Figure 4: Pass@1 and test coverage under different selection strategies; overlap of solved tests across four settings.
Test Usage Stage
Leveraging tests in both pre-generation (retrieval) and post-generation (refinement) stages maximizes correctness, with Pass@1 rising from 29.90% (no tests) to 49.18% (all stages). However, this comes at increased token and API call cost, necessitating trade-offs in deployment.
Case Studies
- THM Effectiveness: In seaborn_34, THM's curated test subset enables correct handling of edge cases, whereas the full suite confuses the agent and leads to floating-point errors.
- Toolset Utility: In scikit_47, semantic retrieval of similar methods and usage examples enables correct parallelization logic, which naive AST navigation fails to uncover.
- RRW Impact: In scikit_49, iterative refinement guided by test feedback and targeted context retrieval converges to the ground-truth solution, rescuing tasks that fail initial attempts.
- Failure Mode: In more_itertools-66, weak or misleading context leads to persistent hallucination and unproductive refinements, highlighting limitations when test signals are insufficient.
Figure 5: A case paper on task seaborn_34 demonstrating THM-guided code generation.
Figure 6: A case paper on task scikit_47 illustrating the impact of the tailored agent toolset.
Figure 7: A case paper on task scikit_49 showing RRW-driven iterative refinement.
Figure 8: A failure case paper on task more_itertools-66, illustrating limitations under weak context.
Analysis of Test Selection Strategies
- Random Selection (RS): Baseline, yields lowest coverage and Pass@1.
- Simplicity-Based Selection (SS): Prioritizes low cyclomatic complexity; marginal improvement over RS.
- Failure-Revealing Selection (FRS): Focuses on explicit assertions; pool often too large, diluting effectiveness.
- Invocation-Proximity Selection (IPS): Short call chains; better coverage, but THM's caller diversity further improves results.

Figure 9: Test distributions based on cyclomatic complexity.
Figure 10: Test distributions based on invocation depth from test to target.
Practical Implications and Future Directions
TENET demonstrates that TDD, when operationalized via agentic frameworks, substantially improves repository-level code generation accuracy and efficiency.

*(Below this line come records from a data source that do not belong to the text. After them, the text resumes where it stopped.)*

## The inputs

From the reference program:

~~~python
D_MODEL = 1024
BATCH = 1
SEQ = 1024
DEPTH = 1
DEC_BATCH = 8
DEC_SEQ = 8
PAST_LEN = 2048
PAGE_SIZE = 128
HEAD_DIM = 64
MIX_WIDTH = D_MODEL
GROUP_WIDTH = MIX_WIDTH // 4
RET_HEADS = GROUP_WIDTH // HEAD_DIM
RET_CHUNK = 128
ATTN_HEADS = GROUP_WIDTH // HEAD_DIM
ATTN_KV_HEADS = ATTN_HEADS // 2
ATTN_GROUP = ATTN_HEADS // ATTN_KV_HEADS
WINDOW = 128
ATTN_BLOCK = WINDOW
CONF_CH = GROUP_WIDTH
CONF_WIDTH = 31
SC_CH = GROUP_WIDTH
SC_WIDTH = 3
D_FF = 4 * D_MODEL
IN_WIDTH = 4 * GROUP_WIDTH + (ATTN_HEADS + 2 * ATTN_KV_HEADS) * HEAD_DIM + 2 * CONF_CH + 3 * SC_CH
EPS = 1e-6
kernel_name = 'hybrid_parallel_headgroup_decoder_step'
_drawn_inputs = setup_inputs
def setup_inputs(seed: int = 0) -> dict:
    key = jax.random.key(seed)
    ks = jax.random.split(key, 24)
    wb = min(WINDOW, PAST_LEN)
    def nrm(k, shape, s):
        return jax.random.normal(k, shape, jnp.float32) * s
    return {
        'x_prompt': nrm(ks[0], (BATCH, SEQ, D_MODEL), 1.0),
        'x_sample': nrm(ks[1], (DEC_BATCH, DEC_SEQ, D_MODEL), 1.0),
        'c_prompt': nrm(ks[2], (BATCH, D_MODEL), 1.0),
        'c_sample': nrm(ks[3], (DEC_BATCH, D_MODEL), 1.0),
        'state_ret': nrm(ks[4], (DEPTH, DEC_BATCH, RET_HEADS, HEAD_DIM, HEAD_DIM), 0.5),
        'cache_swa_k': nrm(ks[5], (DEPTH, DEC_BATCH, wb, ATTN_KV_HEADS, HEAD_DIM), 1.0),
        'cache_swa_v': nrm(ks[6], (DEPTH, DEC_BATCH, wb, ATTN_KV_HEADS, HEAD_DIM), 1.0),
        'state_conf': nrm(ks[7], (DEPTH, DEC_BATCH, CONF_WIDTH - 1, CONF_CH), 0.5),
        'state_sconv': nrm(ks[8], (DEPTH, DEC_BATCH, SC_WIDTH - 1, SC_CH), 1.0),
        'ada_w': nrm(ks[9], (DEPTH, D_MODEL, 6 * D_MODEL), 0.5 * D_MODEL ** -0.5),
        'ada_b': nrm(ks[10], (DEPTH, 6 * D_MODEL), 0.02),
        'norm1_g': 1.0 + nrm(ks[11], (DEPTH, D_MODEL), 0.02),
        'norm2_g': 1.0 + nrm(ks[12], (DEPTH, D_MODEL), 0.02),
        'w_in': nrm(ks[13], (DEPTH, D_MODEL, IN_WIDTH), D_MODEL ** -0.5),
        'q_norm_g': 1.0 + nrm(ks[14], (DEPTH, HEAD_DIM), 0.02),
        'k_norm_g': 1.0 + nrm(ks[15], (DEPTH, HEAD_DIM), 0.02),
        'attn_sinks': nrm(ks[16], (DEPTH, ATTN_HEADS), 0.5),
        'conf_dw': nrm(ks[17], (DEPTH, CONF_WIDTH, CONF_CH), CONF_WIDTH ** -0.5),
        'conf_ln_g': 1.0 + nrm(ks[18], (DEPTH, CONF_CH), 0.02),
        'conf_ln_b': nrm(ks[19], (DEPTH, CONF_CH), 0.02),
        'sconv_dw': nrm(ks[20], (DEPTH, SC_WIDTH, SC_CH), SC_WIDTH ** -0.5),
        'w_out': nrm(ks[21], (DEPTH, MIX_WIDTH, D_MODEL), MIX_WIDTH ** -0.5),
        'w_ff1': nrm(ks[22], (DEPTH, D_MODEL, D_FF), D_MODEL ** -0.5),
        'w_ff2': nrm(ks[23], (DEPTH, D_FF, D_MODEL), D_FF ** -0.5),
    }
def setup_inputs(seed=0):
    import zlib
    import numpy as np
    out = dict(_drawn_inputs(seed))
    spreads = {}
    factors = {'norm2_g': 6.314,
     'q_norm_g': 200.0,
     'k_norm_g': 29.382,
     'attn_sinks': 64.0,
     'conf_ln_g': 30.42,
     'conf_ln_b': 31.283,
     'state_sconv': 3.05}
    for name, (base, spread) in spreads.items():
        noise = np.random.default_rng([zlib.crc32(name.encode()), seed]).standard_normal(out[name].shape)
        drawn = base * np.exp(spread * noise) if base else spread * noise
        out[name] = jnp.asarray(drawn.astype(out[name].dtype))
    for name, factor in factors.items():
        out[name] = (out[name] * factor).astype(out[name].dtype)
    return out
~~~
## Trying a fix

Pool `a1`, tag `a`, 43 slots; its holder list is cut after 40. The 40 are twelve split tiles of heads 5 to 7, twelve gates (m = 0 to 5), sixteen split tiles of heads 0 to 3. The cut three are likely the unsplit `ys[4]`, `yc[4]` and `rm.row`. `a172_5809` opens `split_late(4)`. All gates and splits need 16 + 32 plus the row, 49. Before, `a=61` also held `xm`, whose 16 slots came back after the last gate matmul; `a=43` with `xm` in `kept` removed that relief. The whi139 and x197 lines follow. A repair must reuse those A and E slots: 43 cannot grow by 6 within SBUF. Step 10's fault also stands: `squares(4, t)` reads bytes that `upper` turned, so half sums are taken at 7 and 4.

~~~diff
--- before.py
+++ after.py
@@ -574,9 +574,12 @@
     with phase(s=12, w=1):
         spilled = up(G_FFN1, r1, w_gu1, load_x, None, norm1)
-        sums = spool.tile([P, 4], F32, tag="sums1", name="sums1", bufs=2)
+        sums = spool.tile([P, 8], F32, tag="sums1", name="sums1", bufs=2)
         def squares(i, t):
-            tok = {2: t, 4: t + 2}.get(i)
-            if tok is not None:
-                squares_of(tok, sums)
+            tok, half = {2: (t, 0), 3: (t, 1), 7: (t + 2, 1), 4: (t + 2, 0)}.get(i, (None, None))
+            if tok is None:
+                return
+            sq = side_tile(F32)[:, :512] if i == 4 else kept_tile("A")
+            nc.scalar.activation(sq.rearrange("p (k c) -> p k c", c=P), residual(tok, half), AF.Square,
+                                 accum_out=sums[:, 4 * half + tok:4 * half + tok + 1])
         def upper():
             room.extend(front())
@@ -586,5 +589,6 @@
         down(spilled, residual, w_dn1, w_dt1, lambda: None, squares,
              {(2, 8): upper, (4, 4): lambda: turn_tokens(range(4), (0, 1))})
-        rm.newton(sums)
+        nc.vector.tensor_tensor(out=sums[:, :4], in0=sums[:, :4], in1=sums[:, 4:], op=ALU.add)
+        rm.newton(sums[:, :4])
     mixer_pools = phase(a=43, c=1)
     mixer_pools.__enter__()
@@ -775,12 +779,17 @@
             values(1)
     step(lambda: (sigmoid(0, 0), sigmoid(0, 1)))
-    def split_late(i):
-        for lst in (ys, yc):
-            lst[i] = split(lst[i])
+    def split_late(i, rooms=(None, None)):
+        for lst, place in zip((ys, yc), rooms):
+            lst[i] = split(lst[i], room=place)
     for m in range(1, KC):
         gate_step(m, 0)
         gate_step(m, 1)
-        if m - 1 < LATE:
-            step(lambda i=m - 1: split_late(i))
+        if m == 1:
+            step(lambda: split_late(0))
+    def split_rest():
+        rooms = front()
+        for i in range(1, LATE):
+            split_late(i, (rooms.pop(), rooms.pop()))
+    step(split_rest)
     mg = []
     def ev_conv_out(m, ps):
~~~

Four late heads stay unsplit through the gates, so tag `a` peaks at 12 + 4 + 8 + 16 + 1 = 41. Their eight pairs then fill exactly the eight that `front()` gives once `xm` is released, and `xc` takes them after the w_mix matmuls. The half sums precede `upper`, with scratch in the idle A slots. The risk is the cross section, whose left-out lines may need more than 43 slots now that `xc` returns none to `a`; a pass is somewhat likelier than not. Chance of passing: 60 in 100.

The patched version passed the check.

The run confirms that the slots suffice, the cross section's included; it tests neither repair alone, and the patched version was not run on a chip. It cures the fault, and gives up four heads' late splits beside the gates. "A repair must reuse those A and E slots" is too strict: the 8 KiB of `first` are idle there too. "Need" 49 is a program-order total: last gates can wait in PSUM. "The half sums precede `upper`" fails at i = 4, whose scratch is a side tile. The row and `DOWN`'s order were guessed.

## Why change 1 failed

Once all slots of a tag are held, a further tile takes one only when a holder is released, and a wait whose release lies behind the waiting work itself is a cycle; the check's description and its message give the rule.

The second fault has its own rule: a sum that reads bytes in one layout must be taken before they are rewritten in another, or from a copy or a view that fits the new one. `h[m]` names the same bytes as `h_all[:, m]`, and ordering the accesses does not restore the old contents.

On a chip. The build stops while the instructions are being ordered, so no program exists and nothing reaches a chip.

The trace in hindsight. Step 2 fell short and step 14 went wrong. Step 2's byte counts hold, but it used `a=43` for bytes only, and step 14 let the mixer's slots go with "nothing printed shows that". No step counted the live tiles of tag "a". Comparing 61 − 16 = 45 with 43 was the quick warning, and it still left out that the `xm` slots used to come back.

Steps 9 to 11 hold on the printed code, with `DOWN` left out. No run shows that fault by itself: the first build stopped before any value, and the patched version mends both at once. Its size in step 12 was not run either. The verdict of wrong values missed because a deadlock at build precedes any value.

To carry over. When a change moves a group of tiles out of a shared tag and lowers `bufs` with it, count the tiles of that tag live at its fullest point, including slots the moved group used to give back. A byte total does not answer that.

The findings challenge the assumption that larger test suites are always beneficial, instead advocating for strategic selection based on usage diversity and proximity. The tailored toolset and RRW are essential for navigating complex repositories and recovering from initial failures.
For deployment, practitioners should balance test suite size, selection strategy, and stage of test usage to optimize accuracy and resource consumption. The approach is extensible to other agentic frameworks and can be integrated with automated test generation methods to further reduce reliance on existing suites.
Future work includes:
- Integrating advanced test generation (e.g., CodeT, ChatUniTest) to automate the THM pipeline.
- Developing more flexible refinement strategies to enhance RRW effectiveness.
- Extending the framework to multi-language, cross-repository, and issue-fixing scenarios.
Conclusion
TENET establishes a principled agentic framework for repository-level code generation under TDD, achieving state-of-the-art performance and efficiency. Its systematic paper of test suite selection, usage stage, and refinement workflows provides actionable insights for both research and practice in LLM-driven software engineering. The results underscore the critical role of executable specifications and agentic reasoning in scaling code generation to real-world repositories.